- WHAT IS EXPECTED: From the line with "rt(src), rt(TOT), ALU.subtract))" to the line with "-662,7 +662,7 @@", retype every line exactly, including those two, and leave out the rest of the data below.

_ _ _ _

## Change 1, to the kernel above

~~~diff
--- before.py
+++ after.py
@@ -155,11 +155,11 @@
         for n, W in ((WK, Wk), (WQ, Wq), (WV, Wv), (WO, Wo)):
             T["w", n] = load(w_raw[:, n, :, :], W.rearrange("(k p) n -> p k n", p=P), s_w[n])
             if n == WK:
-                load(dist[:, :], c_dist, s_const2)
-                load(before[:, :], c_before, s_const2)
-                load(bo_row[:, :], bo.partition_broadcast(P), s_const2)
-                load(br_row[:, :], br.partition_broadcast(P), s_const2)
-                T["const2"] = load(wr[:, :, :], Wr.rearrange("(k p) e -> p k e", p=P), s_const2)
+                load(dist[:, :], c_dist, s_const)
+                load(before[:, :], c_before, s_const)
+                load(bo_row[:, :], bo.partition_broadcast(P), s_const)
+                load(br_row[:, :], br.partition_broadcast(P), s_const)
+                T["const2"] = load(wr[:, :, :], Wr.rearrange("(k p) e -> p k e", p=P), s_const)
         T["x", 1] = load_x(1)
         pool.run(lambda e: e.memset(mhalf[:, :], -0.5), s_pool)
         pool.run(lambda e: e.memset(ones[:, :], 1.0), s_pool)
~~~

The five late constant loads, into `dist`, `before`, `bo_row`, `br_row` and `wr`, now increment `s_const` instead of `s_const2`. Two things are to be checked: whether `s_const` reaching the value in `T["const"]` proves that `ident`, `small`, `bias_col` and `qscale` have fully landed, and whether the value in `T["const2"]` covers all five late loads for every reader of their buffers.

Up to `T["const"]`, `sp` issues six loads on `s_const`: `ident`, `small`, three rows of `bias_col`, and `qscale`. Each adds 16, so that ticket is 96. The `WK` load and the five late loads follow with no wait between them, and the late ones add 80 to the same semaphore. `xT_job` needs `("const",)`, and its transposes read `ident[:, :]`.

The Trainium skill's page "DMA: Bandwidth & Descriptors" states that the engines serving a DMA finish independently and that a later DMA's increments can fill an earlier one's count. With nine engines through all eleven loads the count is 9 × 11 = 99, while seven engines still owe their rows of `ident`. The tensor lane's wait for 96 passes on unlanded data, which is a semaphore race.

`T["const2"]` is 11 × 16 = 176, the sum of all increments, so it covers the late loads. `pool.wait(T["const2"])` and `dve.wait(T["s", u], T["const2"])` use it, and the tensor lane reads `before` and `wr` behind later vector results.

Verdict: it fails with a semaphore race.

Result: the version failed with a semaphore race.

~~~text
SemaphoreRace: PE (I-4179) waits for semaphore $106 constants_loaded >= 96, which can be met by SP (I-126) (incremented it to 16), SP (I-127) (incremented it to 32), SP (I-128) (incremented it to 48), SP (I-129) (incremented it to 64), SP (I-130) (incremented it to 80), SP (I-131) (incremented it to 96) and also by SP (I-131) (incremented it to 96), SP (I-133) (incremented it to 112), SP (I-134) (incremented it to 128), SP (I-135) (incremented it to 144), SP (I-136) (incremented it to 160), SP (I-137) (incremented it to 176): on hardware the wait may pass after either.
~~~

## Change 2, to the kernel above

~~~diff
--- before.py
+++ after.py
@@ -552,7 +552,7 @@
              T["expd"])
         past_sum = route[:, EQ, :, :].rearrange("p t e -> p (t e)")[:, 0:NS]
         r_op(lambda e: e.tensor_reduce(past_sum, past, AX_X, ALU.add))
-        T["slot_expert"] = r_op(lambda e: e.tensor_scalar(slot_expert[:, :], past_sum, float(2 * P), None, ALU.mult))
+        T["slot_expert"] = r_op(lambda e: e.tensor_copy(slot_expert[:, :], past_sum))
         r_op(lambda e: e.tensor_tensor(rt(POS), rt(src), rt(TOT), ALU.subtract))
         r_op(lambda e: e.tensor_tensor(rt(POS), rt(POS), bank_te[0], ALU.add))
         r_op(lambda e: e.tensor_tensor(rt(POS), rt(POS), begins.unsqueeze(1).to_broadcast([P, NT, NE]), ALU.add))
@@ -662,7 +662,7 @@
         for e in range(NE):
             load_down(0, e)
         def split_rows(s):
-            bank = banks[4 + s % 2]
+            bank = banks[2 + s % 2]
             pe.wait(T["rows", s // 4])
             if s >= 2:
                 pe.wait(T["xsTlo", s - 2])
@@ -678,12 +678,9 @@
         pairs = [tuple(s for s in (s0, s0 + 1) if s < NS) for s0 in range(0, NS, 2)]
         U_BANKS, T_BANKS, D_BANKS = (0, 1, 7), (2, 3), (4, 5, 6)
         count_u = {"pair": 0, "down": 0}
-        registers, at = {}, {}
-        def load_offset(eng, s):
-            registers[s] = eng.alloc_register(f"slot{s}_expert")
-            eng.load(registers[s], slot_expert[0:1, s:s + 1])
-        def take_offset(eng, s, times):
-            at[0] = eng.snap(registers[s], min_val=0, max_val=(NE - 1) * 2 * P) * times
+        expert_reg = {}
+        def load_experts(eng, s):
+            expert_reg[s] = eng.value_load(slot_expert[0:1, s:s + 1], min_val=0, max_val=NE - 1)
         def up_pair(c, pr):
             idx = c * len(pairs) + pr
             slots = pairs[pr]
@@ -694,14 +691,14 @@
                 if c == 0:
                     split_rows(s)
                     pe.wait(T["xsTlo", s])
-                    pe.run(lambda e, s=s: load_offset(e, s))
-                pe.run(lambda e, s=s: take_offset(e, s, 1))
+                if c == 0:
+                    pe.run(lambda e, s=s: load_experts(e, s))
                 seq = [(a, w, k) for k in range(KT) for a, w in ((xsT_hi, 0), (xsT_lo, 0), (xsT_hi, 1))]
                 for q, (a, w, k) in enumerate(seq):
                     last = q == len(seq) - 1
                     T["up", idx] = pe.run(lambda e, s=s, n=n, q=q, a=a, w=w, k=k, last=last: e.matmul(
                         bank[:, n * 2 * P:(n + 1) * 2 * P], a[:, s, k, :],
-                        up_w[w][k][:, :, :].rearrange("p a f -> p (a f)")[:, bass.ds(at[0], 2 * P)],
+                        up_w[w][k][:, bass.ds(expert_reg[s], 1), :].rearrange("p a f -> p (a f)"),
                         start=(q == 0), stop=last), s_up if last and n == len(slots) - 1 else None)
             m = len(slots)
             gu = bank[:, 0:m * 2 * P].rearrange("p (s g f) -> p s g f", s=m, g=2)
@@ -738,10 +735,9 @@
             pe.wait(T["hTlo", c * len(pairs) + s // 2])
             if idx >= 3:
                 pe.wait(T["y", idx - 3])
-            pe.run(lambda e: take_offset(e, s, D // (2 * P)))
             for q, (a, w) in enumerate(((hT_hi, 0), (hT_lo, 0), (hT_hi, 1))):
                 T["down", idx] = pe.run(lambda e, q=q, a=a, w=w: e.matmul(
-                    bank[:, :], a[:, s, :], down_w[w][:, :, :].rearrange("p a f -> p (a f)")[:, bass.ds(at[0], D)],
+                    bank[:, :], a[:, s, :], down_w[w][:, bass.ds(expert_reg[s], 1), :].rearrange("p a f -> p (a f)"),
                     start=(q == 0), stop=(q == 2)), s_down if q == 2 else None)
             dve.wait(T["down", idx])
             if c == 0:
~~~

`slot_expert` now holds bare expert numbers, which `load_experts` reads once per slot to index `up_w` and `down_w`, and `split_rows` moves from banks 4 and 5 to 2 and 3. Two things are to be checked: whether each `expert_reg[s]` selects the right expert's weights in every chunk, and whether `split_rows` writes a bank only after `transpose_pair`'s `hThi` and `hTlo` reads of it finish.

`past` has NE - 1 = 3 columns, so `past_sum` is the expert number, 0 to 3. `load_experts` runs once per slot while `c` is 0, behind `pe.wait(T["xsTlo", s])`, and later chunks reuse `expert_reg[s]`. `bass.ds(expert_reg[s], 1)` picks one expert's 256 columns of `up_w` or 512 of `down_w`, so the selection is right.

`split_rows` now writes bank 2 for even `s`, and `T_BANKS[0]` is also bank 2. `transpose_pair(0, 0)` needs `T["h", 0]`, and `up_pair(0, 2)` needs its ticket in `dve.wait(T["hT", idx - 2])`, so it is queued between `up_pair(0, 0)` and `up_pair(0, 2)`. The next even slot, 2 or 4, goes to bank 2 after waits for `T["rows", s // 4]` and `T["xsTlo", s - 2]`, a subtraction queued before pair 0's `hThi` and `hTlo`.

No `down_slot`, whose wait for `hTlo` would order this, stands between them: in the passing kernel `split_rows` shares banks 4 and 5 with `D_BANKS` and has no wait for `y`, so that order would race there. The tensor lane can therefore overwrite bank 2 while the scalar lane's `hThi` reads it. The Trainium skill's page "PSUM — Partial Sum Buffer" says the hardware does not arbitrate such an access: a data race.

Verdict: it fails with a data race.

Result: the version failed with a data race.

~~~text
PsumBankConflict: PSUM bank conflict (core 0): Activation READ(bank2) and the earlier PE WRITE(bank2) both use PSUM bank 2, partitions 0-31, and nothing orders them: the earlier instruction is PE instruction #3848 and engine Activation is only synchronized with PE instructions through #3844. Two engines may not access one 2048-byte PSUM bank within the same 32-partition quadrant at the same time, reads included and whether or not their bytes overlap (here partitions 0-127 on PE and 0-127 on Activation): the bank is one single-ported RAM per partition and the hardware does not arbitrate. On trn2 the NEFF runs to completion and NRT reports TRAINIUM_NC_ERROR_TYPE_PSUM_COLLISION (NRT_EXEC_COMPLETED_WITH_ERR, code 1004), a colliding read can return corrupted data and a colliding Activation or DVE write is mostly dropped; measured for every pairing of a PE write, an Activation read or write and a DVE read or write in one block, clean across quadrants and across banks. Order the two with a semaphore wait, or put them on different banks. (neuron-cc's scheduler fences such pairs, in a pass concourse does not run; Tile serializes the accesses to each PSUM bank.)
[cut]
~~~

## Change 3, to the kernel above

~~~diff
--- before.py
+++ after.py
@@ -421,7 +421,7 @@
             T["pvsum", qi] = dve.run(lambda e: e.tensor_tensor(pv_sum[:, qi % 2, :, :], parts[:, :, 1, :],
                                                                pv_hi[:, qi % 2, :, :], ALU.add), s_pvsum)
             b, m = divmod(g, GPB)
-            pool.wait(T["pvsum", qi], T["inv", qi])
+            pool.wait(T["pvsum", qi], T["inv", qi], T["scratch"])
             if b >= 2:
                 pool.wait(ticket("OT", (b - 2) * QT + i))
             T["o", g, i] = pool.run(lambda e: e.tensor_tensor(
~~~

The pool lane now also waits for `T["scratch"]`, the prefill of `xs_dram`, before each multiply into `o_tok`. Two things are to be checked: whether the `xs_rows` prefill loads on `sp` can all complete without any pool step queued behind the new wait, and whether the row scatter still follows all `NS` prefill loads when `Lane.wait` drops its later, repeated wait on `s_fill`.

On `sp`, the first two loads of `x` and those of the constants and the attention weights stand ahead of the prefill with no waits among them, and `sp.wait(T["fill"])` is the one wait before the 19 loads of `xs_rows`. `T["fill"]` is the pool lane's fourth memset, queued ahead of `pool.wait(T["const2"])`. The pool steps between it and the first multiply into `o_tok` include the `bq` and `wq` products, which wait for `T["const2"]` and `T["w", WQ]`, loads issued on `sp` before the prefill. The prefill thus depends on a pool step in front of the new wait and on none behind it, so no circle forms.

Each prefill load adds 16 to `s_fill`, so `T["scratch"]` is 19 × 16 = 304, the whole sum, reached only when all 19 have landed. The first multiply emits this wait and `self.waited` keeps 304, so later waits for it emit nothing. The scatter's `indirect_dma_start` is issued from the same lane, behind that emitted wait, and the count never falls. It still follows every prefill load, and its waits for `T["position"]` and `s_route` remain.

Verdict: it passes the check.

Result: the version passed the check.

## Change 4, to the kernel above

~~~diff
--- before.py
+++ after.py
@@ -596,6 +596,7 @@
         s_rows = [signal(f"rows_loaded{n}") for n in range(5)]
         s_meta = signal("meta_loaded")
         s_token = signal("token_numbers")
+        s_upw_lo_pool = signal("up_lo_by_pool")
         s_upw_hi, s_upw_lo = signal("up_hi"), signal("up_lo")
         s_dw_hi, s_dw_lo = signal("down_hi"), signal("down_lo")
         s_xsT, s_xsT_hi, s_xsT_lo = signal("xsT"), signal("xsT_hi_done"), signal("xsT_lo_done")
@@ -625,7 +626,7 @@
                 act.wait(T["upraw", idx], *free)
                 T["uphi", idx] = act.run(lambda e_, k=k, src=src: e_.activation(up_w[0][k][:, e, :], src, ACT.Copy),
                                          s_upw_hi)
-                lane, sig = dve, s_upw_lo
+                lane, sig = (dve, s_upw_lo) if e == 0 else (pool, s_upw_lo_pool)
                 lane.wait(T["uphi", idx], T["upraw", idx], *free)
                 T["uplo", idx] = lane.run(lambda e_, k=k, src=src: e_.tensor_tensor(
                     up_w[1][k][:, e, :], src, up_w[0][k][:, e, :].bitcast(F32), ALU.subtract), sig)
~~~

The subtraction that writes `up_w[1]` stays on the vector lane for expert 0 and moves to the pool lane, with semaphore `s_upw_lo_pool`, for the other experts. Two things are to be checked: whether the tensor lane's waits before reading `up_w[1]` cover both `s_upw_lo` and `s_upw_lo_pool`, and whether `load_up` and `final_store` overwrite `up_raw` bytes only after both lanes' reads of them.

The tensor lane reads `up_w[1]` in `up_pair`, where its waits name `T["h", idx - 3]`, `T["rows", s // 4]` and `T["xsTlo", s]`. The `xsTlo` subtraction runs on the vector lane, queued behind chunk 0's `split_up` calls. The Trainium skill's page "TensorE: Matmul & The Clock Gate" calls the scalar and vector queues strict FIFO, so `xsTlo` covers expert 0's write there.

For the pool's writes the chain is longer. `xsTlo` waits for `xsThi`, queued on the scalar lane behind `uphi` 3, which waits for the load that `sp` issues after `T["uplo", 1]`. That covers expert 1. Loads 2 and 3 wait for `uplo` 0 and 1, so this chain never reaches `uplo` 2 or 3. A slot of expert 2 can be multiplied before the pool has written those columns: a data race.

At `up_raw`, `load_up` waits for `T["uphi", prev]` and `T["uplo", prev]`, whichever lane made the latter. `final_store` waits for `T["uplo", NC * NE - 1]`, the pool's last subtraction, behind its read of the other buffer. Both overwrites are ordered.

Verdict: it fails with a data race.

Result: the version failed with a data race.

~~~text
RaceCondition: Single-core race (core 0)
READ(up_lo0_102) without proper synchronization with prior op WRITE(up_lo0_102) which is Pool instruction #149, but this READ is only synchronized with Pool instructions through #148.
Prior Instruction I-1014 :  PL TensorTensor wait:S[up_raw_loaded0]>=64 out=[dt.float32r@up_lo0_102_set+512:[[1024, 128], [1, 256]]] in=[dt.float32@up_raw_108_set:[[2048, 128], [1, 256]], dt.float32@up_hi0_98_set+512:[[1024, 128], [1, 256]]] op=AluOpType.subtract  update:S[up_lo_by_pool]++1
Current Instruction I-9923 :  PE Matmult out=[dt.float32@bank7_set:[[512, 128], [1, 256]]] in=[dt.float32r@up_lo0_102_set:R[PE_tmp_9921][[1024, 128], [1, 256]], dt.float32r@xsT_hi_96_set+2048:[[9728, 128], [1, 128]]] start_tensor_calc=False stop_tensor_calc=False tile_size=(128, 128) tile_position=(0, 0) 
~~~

_ _ _ _

- ANSWER BOX:
         r_op(lambda e: e.tensor_tensor(rt(POS), rt(src), rt(TOT), ALU.subtract))
         r_op(lambda e: e.tensor_tensor(rt(POS), rt(POS), bank_te[0], ALU.add))
         r_op(lambda e: e.tensor_tensor(rt(POS), rt(POS), begins.unsqueeze(1).to_broadcast([P, NT, NE]), ALU.add))
@@ -662,7 +662,7 @@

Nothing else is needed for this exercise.